Komentari
Berita Anggota Parlemen

Prabowo Hampir Pasti Jadi Menteri, PKS: Ngapain Kemarin 2 Capres kalau Akhirnya Jadi Satu Juga?

Wakil Ketua Majelis Syuro Partai Keadilan Sejahtera (PKS), Hidayat Nur Wahid menyebut partainya akan tetap menjadi oposisi hingga lima tahun ke depan.

Hidayat Nur Wahid lantas memberikan komenternya terkait Partai Gerindra yang hampir pasti bakal menjadi koalisi.

Seperti diketahui, Ketua Umum Partai Gerindra, Prabowo Subianto menyambangi Istana Negara dan mengaku diminta membantu pemerintah di bidang pertahanan, Senin (21/10/2019).

Hidayat yang ditemui di Kompleks Parlemen, Senayan, Jakarta mengungkapkan PKS tetap menjadi oposisi untuk menyelamatkan demokrasi di Indonesia.

Ia lantas menyinggung tentang Pilpres 2019.

"Ngapain kemarin kompetisi ada dua capres kalau ujung-ujungnya hanya satu juga (hanya koalisi, tak ada oposisi)," ucap Hidayat, Senin (21/10/2019).

"Ya berkompetisi itu ada konsekuensinya, jadi kami ingin menyelamatkan demokrasi," imbuhnya.

Lebih lanjut lagi Hidayat menyampaikan terdapat tiga alasan PKS tetap menjadi oposisi.

Alasan pertama yakni PKS ingin tetap konsisten terhadap sikapnya selama ini.

Kekalahan dalam Pilpres 2019 lalu seharusnya tidak lantas menyebabkan partai masuk dalam koalisi.

"Rasional dalam berpolitik adalah ada kompetisi, yang menang silahkan memimpin, yang kalah ya di luar (pemerintahan)," kata Hidayat.

Kedua, Hidayat menyebut PKS juga ingin konsisten terhadap sikap politik selama ini.

Seperti diketahui, PKS sudah menegaskan akan tetap menjadi oposisi untuk lima tahun ke depan. 

Dan alasan ketiga yakni PKS mempertimbangkan suara dewan konstituen.

Menurutnya, sebagian besar pendukung PKS menginginkan partai tersebut tetap menjadi oposisi.

Meskipun Gerindra hampir pasti masuk koalisi, Hidayat meyakini PKS tidak akan sendirian menjadi oposisi.

"Enggak, enggak akan sendirian (jadi oposisi). Lihat aja, enggak akan sendirian," ungkapnya.

Sementara itu , terkait pemanggilan Prabowo ke Istana Negara, Hidayat menyatakan hal tersebut merupakan hak pihak yang bersangkutan.

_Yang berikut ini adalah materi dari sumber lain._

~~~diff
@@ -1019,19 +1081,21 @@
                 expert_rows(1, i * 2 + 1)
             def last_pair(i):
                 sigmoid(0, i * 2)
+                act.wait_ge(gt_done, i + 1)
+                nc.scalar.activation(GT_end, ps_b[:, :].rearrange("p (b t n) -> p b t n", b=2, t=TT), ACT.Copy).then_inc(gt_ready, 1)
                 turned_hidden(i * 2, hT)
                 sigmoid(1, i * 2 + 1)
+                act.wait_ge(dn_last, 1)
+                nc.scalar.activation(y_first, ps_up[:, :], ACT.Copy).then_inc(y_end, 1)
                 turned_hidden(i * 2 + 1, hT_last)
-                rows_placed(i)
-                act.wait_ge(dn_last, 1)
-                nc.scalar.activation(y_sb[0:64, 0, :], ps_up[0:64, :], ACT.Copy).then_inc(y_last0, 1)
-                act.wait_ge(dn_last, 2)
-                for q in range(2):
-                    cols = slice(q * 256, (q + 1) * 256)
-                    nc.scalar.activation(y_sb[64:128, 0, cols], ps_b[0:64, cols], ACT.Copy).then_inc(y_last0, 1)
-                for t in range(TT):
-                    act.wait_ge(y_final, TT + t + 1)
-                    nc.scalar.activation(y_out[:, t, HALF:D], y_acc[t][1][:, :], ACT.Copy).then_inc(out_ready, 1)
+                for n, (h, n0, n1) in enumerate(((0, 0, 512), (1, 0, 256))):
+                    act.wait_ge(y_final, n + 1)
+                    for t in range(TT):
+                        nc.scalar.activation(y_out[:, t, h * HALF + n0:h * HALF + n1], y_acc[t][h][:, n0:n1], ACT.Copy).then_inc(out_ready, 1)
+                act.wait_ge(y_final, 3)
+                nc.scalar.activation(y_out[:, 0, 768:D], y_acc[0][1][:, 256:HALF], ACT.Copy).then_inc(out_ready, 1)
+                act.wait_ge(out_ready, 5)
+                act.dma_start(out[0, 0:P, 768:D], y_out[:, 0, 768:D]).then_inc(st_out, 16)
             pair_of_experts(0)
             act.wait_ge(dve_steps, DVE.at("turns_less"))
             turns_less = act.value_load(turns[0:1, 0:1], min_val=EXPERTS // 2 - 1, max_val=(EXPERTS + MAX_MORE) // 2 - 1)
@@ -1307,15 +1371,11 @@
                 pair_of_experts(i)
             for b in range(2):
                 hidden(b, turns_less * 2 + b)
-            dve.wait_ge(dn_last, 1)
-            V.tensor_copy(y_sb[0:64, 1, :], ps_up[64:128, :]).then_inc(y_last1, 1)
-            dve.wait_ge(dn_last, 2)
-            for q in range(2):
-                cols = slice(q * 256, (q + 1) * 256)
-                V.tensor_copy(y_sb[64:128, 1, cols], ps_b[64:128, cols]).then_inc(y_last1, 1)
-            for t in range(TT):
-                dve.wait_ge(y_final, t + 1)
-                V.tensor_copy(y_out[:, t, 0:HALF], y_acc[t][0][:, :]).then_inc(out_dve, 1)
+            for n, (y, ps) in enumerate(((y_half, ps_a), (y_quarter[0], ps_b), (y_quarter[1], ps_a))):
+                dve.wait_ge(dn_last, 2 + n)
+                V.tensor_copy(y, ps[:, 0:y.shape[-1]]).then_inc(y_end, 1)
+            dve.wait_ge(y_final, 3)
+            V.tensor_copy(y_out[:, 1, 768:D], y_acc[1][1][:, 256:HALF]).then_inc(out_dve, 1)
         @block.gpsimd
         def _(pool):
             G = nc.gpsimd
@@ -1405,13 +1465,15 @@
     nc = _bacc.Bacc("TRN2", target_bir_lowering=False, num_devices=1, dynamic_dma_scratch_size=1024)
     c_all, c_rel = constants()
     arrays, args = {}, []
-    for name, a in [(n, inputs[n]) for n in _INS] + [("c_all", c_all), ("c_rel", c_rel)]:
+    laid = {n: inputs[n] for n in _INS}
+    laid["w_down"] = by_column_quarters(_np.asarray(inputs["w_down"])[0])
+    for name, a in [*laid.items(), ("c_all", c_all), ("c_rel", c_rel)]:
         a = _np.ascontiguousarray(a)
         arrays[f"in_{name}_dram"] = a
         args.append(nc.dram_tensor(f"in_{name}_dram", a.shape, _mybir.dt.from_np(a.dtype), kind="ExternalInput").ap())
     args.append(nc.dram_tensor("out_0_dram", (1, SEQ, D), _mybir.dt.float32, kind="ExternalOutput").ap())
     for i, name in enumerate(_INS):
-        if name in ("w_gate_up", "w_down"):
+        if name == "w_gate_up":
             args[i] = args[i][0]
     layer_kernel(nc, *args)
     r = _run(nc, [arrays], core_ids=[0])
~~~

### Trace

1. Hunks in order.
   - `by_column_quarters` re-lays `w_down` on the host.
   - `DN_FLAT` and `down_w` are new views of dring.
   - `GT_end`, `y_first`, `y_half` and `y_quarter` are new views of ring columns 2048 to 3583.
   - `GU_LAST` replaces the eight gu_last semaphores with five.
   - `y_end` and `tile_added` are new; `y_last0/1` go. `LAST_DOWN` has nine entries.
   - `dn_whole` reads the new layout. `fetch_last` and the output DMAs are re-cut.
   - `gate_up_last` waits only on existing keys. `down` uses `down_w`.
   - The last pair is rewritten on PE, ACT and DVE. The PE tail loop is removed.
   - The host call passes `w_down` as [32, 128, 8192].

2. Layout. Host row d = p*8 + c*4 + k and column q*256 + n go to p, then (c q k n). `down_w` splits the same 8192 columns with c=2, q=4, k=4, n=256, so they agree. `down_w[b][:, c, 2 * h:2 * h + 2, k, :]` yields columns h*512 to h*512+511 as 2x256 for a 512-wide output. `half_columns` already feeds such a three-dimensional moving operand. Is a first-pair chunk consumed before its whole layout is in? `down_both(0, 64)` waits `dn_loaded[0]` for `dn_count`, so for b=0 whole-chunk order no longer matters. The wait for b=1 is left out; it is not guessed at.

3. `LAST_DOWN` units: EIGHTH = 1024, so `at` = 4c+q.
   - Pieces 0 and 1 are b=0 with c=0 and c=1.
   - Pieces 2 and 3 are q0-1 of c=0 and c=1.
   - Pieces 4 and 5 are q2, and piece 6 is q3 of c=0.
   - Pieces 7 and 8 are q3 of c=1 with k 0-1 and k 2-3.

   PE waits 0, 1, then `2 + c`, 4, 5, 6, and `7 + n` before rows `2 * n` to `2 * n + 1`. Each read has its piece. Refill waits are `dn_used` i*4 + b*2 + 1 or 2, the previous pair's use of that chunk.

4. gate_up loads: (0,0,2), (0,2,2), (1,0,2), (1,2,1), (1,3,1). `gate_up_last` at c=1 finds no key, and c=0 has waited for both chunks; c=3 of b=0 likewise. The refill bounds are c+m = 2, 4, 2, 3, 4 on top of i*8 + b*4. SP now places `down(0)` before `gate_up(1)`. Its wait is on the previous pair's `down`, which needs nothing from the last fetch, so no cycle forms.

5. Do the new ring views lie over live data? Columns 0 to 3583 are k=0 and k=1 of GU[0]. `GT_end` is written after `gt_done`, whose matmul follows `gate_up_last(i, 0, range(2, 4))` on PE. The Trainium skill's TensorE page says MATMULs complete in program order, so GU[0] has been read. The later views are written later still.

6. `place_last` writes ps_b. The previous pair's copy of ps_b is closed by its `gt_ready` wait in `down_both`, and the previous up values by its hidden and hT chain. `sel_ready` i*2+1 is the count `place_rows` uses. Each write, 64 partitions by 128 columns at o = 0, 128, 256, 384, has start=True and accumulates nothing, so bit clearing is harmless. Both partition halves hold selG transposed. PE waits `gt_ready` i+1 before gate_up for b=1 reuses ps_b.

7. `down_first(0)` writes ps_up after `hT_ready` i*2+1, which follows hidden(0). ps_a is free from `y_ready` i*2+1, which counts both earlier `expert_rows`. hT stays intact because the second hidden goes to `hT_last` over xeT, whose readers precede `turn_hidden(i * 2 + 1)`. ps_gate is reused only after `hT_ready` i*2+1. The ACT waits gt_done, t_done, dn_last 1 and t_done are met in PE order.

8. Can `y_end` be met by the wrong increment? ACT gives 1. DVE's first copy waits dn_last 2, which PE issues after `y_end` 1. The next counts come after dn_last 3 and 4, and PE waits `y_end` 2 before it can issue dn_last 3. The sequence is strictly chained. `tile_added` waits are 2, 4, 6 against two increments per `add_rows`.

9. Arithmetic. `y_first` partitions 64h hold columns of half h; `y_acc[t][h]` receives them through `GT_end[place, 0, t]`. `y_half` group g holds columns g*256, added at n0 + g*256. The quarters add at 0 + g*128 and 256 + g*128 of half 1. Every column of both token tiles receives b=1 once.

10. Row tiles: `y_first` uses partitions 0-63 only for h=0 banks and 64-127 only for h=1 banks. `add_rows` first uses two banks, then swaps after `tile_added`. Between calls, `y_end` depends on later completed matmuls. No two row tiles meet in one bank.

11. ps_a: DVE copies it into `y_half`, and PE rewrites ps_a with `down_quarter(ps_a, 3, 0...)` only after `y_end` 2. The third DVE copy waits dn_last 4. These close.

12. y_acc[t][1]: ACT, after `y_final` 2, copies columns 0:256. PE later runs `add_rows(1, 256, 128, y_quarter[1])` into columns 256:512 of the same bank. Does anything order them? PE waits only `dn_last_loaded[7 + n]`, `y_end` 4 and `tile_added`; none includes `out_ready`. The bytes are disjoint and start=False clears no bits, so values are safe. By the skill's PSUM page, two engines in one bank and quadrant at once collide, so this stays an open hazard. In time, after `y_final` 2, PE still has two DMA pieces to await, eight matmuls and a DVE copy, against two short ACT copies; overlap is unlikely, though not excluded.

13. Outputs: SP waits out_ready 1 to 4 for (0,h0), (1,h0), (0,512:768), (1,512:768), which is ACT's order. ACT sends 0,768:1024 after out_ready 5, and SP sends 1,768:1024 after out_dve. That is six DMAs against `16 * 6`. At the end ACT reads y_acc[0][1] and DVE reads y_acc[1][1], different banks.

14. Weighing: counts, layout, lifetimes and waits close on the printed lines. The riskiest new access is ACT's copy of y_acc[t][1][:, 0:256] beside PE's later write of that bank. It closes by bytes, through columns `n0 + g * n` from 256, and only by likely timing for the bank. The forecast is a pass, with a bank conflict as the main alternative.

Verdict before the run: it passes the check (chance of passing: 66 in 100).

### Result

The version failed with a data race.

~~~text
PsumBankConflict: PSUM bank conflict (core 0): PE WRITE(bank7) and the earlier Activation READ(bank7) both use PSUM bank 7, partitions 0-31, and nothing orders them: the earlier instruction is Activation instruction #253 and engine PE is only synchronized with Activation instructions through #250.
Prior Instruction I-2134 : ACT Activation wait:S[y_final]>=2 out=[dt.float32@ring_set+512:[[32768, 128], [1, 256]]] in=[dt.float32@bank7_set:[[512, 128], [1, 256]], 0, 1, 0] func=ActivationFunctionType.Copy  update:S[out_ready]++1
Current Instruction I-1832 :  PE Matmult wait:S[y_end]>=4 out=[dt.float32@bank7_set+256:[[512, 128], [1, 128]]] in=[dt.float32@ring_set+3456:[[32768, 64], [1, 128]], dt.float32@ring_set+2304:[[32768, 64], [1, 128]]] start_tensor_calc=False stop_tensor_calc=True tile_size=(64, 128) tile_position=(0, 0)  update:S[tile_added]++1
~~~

"Itu adalah domain presiden untuk mengundang, dan itu adalah hak Gerindra untuk menerima atau tak menerima," ucap Hidayat, seperti dikutip TribunWow.com dari Tribunnews.com, Senin (21/10/2019).

Ia lantas menyebut masyarakat akan memberikan penilaian pada pemilu yang akan datang.

"Semua silakan lakukan hak masing-masing, rakyat akan menilai, dan rakyat akan memberikan keputusannya pada Pemiku akan datang," ujarnya.

Terkait pernyataan Prabowo yang diminta menjadi Menteri Pertahanan, Hidayat berharap Ketua Umum Partai Gerindra itu dapat mempertanggungjawabkan keputusan tersebut.

Hidayat juga berharap Prabowo dapat melaksanakan amanah dengan baik.

"Betul-betul mempertanggungjawabkan pilihannya dan amanah yang diambil betul-betul dijalankan sehingga sukses melaksanakan amanahnya," tutur Hidayat.

Ia juga menyebut PKS tak merasa ditinggalkan oleh Gerindra sebagai oposisi.

Menurutnya, PKS dan Gerindra sudah berjalan di jalur masing-masing pasca Pemilu 2019 lalu.

"Tak ada yang meninggalkan dan ditinggalkan, jadi masing-masing menjalankan policy partai dan menelaskan sikap itu kepada rakyat, dan tentu pada tuhan YME," lanjutnya.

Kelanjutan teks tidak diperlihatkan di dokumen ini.